Joshua Muravckik makes poor use of statistics in his op-ed in the WSJ today ("Is Obama's Muslim outreach working?" December 29, 2010). He demonstrates how numbers need context, something he fails to provide.
His claim is speculative, but straightforward:
The data are too slender to sustain the claim that Mr. Bush's policies succeeded in turning much of the Muslim world against terrorism. But they are substantial enough to inform our understanding that Mr. Obama's approach has achieved little in this regard.
And the data that he supplies, from the recent Pew Research Center's Global Awareness Project, does suggest that support for terrorism declined substantially more during the administration of President Bush that under President Obama:
The sharpest decrease in terror support in Indonesia, Turkey and Lebanon came between 2003 and 2005; in Jordan, between 2005 and 2006; and in Nigeria and Egypt between 2006 and 2007.
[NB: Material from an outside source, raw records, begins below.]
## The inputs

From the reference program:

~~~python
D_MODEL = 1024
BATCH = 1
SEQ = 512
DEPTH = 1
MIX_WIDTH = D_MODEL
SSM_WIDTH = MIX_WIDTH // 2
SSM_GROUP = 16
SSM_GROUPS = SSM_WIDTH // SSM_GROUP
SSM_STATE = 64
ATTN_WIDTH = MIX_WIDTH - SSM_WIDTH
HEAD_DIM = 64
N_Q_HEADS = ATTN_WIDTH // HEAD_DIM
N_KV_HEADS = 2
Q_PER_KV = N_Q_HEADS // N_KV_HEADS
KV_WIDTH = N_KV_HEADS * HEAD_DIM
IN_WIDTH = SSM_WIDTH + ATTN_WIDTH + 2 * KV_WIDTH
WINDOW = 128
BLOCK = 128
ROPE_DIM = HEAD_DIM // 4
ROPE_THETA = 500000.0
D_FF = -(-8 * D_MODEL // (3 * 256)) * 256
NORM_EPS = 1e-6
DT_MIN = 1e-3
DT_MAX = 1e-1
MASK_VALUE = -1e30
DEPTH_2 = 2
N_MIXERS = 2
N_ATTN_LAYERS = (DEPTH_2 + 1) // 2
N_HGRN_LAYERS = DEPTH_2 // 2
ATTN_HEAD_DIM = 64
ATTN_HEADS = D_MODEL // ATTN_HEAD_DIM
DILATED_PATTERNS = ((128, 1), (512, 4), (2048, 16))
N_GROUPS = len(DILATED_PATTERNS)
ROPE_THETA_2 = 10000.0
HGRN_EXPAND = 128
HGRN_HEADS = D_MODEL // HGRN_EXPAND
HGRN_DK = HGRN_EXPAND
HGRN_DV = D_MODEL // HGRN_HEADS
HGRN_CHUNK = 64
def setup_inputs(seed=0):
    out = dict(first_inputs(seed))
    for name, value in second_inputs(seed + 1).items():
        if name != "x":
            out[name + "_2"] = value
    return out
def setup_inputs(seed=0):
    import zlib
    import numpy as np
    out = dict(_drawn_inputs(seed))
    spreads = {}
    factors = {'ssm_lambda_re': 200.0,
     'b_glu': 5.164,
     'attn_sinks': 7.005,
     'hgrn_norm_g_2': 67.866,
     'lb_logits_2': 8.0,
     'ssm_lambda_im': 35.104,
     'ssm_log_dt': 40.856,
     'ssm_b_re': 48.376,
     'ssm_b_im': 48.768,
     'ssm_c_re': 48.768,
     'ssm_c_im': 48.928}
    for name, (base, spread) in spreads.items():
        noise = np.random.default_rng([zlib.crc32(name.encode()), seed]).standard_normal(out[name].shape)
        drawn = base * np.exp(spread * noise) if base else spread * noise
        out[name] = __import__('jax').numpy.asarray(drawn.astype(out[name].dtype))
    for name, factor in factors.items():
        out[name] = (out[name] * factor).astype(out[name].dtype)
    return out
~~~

What Mr. Muravchik does not explain, however, the intensity of the support. It is facile to think that support follows some rational mode of thinking. There will be true-blood believers and there will be those with a willingness to follow an idea until faced with what that idea looks like enacted. Those with less intensity of belief would be the first and a relatively easy group to convince against the use of terrorism. Faced with the life-blood consequences of what terrorism does to populations and societies, this kind of intellectual, abstract support quickly fades out. Hard-core supporters would not be much stirred to change their mind. Nothing much that a foreign-policy built on war and confrontation could to do stifle that passion, but nor could engagement as a policy.
(If we look at Pew, another interpretation of the numbers is always possible. For example, the bottom for support of terrorism occurred in 2008, at the very end of Bush's term and the beginning of Obama's. Perhaps Obama's failure to actual end the wars he campaigned to end might contribute to why there is a slight return of support for the idea that suicide bombing is "sometimes justified"? This take corresponds with another Pew study that show a growing disappoint with the President in these same Muslim countries)
Without a more involved analysis on what kind of support terrorism had in the Muslim countries in the first place, through richly layered and extensive ethnographic work and fine-grained research into the state of the population and their beliefs, such claims like Muravchik's take a simplistic account of the data. Whatever his ulterior aims, this essay is a shoddy piece of academic propaganda, not the respectable work of a "fellow at the Foreign Policy Institute of the Johns Hopkins University School of Advanced International Studies." That title gives academics a bad name.